## Goal of the exercise
In the records below, find the line with "own later instruction." and the line with "The key buffers"; return exactly those lines and every line between them.

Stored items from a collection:
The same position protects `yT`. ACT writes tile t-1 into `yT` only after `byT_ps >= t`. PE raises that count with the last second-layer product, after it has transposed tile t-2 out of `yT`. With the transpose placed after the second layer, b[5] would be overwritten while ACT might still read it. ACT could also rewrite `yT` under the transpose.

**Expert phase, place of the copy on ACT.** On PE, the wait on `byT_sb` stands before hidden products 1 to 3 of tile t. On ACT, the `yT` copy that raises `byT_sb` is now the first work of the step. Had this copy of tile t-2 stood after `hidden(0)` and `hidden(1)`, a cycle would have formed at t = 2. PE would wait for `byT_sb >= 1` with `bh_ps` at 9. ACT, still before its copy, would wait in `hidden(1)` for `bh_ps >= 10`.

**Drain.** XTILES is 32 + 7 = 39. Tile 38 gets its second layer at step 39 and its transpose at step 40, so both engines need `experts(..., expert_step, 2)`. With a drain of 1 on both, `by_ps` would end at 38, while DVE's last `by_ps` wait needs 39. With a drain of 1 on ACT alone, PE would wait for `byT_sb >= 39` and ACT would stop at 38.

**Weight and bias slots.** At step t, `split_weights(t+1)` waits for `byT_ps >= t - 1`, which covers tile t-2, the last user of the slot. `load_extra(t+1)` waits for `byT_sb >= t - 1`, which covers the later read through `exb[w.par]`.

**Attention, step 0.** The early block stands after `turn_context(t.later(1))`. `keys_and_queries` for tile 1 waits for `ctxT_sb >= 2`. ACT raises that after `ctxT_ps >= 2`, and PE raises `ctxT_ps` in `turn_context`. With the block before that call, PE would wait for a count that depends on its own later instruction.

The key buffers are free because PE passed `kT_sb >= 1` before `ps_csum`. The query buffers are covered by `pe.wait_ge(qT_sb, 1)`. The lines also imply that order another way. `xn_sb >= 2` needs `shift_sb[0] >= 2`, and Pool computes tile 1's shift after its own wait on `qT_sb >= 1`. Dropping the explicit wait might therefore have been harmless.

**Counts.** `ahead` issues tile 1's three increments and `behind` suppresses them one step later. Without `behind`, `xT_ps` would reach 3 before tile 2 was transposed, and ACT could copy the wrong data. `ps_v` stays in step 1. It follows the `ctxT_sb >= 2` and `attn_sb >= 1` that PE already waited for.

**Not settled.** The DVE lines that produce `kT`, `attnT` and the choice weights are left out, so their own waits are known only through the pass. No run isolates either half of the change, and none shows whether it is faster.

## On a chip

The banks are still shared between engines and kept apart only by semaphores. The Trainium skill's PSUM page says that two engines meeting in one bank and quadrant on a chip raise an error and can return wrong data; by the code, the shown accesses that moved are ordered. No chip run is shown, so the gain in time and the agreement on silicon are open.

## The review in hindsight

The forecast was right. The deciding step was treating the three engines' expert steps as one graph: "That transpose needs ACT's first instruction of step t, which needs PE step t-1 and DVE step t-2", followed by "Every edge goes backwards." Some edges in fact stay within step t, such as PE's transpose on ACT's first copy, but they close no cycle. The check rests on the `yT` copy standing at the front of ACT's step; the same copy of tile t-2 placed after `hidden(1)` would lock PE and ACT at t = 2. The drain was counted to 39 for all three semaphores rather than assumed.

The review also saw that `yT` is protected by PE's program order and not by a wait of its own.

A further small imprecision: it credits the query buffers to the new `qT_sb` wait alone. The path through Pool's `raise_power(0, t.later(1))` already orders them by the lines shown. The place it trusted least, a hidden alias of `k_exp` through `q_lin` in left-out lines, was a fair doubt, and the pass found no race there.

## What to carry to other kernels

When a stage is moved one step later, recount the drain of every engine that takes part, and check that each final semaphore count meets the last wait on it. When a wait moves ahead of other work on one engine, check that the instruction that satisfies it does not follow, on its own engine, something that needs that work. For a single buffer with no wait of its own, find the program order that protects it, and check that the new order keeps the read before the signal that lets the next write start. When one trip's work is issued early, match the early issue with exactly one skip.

## Answer below
**Attention, step 0.** The early block stands after `turn_context(t.later(1))`. `keys_and_queries` for tile 1 waits for `ctxT_sb >= 2`. ACT raises that after `ctxT_ps >= 2`, and PE raises `ctxT_ps` in `turn_context`. With the block before that call, PE would wait for a count that depends on its own later instruction.

The key buffers are free because PE passed `kT_sb >= 1` before `ps_csum`. The query buffers are covered by `pe.wait_ge(qT_sb, 1)`. The lines also imply that order another way. `xn_sb >= 2` needs `shift_sb[0] >= 2`, and Pool computes tile 1's shift after its own wait on `qT_sb >= 1`. Dropping the explicit wait might therefore have been harmless.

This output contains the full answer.